A striking feature of the sutra is the fact that the teaching is not actually delivered by the Buddha, which places it in a relatively small class of sutras not directly spoken by the Buddha. In some Chinese versions of the text, the Buddha confirms and praises the words of Avalokiteśvara, although this is not included in either the extant Sanskrit version nor the preeminent Chinese version translated by Xuan Zang.

Various commentators divide this text in different numbers of sections. Briefly the sutra introduces the bodhisattva of compassion, Avalokiteśvara, who in this case is representing the faculty of prajña (wisdom). His analysis of phenomena is that there is nothing which lies outside the five aggregates of human existence (skandhas) — form (rūpa), feeling (vedanā), volitions (samskārā), perceptions (saṁjñā), and consciousness (vijñāna).

Avalokiteśvara then addresses Śariputra, who in this text — as with many other Mahāyāna texts — is a representative of the Early Buddhist schools, described in many other sutras as being the Buddha's foremost disciple in wisdom. Avalokiteśvara famously states that, "form is emptiness (Śūnyatā) and emptiness is form" and declares the other skandhas to be equally empty — that is, without an independent essence. Avalokiteśvara then goes through some of the most fundamental Buddhist teachings such as the Four Noble Truths and explains that in emptiness none of these labels apply. This is traditionally interpreted as saying that Buddhist teachings, while accurate descriptions of conventional truth, are mere statements about reality — they are not reality itself — and that they are therefore not applicable to the ultimate truth that is by definition beyond dualistic description. Thus the bodhisattva, as the archetypal Mahāyāna Buddhist, relies on the perfection of wisdom, defined in the larger Perfection of Wisdom sutras to be the wisdom that perceives reality directly without conceptual attachment. This perfection of wisdom is condensed in the mantra with which the Sutra concludes.

This mantra, chanted throughout the Mahāyāna Buddhist world, appears in transliterated Sanskrit even in the Chinese version, as pronunciation of mantras is held to be important if they are to function properly. The mantra goes:

Sanskrit
Devanāgarī Romanization Pronunciation Translation
गते गते Gate gate [gəteː gəteː] Gone, gone
पारगते Pāragate [pɑːɾə gəteː] Gone beyond
पारसंगते Pārasamgate [pɑːɾəsəm gəteː] Gone completely beyond
बोधि स्वाहा Bodhi svāhā [boːdɦɪ sʋɑːhɑː] Praise to awakening.

(The translation can only be loose since, as with many mantras, the Sanskrit does not appear to be completely grammatical)

The text itself describes the mantra as "Mahāmantro, mahā-vidyā mantro, ‘nuttara mantro samasama-mantrah", which Conze translates as "The great mantra, the mantra of great knowledge, the utmost mantra, the unequalled mantra, the allayer of all suffering." These words are also used of the Buddha, and so the text seems to be equating the mantra with the Buddha.
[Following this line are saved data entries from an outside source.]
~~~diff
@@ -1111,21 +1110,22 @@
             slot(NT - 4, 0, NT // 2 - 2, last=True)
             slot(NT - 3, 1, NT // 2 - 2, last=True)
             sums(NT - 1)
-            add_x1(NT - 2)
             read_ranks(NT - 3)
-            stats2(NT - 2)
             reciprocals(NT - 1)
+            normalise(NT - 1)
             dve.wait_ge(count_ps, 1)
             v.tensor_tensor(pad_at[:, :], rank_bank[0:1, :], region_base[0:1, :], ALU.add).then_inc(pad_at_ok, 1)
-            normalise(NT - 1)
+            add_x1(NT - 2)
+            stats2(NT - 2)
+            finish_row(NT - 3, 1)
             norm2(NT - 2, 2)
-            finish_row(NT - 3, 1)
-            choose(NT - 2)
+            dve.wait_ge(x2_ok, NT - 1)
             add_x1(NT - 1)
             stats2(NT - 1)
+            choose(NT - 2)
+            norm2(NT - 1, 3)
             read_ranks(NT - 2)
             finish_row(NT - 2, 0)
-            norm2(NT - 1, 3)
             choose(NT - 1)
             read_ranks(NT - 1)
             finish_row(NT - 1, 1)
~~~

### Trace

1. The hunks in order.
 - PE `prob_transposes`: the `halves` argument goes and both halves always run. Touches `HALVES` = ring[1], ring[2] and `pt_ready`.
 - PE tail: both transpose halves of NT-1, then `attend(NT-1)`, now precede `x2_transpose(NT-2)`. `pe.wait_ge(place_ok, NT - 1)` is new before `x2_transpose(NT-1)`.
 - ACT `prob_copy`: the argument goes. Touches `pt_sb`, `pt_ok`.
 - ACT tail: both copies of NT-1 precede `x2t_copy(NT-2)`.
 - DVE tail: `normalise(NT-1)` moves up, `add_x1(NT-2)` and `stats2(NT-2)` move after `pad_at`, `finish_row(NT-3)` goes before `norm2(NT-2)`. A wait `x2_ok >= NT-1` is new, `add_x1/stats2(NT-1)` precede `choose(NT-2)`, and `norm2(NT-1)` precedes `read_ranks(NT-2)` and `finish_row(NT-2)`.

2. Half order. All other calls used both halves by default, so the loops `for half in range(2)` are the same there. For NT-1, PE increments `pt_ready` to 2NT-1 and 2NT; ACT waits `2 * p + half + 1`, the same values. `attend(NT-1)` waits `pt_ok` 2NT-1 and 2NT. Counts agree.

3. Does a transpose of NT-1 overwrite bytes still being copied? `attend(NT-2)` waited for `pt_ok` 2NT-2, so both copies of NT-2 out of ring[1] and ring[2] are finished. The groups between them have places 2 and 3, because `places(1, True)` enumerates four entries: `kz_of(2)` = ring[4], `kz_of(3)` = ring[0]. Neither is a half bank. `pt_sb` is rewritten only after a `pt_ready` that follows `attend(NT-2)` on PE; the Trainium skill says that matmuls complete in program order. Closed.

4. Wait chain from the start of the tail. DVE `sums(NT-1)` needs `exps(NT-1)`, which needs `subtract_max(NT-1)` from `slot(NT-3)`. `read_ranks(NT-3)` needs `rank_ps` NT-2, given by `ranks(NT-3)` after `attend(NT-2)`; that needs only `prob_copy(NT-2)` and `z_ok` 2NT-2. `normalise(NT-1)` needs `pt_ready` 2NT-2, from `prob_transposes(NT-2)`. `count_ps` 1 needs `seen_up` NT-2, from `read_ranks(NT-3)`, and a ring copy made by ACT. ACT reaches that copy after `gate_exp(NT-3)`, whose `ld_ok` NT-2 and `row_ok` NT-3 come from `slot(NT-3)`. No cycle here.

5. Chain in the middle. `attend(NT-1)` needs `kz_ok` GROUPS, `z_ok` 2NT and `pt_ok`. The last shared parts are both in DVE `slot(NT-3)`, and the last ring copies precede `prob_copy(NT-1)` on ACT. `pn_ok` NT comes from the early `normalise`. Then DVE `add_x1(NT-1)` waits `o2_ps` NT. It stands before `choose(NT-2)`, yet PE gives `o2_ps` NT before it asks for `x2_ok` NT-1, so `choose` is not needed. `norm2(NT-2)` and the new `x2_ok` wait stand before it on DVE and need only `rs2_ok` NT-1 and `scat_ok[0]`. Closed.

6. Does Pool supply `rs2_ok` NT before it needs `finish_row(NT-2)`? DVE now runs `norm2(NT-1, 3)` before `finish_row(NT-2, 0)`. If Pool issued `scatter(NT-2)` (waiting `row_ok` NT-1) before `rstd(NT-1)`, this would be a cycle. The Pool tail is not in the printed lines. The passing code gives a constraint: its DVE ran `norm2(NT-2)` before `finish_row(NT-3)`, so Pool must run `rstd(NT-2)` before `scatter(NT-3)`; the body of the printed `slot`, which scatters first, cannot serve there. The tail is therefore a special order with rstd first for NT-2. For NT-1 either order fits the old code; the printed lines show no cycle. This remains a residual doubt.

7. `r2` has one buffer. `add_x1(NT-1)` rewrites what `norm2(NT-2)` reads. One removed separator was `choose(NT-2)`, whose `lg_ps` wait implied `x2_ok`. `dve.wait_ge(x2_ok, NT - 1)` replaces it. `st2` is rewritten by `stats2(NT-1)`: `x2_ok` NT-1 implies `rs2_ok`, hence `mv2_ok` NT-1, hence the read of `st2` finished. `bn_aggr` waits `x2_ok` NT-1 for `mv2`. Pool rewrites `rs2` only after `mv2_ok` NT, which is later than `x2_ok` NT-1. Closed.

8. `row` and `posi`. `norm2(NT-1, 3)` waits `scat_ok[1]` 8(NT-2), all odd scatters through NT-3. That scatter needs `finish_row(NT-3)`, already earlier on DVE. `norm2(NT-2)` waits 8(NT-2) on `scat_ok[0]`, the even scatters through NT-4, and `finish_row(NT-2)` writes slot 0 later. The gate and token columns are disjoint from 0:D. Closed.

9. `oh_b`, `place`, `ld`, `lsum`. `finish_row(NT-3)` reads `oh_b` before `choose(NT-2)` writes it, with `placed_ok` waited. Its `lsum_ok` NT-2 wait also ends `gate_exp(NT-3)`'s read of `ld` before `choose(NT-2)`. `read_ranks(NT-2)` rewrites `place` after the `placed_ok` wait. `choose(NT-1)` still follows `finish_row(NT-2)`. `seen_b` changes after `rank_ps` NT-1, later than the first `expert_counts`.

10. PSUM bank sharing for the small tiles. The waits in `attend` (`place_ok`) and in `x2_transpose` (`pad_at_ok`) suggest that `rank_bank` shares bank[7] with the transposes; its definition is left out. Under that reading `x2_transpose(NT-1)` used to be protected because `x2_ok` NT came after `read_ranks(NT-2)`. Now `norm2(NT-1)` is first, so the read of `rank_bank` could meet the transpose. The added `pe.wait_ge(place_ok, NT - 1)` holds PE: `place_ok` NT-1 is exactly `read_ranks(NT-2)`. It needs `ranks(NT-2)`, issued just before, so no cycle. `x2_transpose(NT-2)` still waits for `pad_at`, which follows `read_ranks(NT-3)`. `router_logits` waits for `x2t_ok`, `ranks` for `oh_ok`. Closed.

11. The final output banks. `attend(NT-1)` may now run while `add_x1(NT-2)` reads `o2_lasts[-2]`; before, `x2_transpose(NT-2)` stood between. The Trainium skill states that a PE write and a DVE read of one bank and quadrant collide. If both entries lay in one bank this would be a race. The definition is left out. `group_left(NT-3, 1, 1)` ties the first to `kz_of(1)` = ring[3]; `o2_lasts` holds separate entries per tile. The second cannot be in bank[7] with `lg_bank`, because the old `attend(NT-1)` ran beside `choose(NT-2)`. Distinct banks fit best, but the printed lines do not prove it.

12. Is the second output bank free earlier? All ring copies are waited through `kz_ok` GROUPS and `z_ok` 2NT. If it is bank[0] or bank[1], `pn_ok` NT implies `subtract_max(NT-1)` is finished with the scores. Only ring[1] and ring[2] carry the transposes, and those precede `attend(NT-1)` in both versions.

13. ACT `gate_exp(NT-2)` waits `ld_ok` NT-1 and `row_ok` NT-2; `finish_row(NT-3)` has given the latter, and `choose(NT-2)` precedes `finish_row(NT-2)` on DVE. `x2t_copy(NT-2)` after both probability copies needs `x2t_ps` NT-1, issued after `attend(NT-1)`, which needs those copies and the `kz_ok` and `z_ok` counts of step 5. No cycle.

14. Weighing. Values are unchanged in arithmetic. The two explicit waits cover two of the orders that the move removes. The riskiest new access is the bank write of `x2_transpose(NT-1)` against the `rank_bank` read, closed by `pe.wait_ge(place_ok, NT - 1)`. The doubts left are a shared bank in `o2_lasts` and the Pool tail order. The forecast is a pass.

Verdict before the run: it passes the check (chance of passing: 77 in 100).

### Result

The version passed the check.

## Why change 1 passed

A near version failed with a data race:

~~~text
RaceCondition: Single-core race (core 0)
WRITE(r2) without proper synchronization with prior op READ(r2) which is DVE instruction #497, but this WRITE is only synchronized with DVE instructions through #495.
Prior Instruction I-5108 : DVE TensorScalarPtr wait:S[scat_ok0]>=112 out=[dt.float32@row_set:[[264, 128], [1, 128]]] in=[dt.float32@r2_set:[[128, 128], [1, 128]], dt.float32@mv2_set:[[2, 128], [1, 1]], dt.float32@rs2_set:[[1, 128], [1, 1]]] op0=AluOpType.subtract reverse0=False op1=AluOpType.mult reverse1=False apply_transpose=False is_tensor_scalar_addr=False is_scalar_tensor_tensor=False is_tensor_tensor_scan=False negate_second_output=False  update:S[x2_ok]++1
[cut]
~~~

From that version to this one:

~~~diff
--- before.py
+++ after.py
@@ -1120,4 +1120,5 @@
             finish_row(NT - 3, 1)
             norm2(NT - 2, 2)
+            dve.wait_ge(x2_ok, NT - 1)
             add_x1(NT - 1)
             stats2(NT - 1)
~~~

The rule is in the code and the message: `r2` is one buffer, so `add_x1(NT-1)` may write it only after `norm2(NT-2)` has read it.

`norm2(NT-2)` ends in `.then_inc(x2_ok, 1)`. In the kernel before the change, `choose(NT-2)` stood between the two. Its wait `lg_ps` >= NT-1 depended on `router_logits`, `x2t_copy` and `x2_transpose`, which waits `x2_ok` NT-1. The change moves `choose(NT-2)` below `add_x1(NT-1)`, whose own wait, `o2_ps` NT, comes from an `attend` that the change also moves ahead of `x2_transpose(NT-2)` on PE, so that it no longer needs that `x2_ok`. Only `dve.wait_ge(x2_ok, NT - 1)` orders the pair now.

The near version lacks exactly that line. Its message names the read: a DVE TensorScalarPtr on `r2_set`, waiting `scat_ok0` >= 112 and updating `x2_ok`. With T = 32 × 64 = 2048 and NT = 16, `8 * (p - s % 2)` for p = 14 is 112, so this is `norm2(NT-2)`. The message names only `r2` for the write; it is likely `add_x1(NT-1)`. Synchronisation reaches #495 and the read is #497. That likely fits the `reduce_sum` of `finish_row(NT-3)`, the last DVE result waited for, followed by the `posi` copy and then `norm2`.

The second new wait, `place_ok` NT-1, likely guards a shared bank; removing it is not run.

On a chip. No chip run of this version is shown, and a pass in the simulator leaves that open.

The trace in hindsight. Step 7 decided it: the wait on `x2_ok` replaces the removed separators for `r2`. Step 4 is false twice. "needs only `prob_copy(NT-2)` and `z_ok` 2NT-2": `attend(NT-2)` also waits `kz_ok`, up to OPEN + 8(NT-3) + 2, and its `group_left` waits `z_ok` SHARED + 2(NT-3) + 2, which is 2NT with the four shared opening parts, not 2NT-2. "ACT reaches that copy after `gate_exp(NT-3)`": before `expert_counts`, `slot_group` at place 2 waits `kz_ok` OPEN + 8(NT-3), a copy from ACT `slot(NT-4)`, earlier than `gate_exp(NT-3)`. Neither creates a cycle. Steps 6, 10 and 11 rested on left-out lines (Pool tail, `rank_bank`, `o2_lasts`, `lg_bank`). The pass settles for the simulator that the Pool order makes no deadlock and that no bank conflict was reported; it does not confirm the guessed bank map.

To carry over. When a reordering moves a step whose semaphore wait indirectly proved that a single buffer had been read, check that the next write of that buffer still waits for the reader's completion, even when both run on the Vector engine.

Although the translation is acceptable, the case ending in Sanskrit mantra is the feminine vocative, so gate is addressed to a feminine person/figure. A more accurate translation is "Oh she who is gone!" In this respect, the mantra appears to be keeping with the common tantric practice (a practice supported by the texts themselves) of anthropromorphizing the Perfection of Wisdom as the "Mother of Buddhas."

One can also interpret the mantra as the progressive steps along the five paths of the Bodhisattva, through the two preparatory stages (the path of accumulation and preparation — Gate, gate), through the first bhumi (path of insight — Pāragate), through the second to seventh bhumi (path of meditation — Pārasamgate), and through the eight to tenth bhumi (stage of no more learning — Bhodi svāhā).

The current Dalai Lama explains the mantra in a discourse on the Heart Sutra both as an instruction for practice and as a device for measuring one's own level of spiritual attainment, and translates it as go, go, go beyond, go thoroughly beyond, and establish yourself in enlightenment. In the discourse, he gives a similar explanation to the four stages (the four go's) as in the previous paragraph.

American composer Lou Harrison set Esperanto language texts translated from the Heart Sutra to music in his 1973 cantata La Koro Sutro.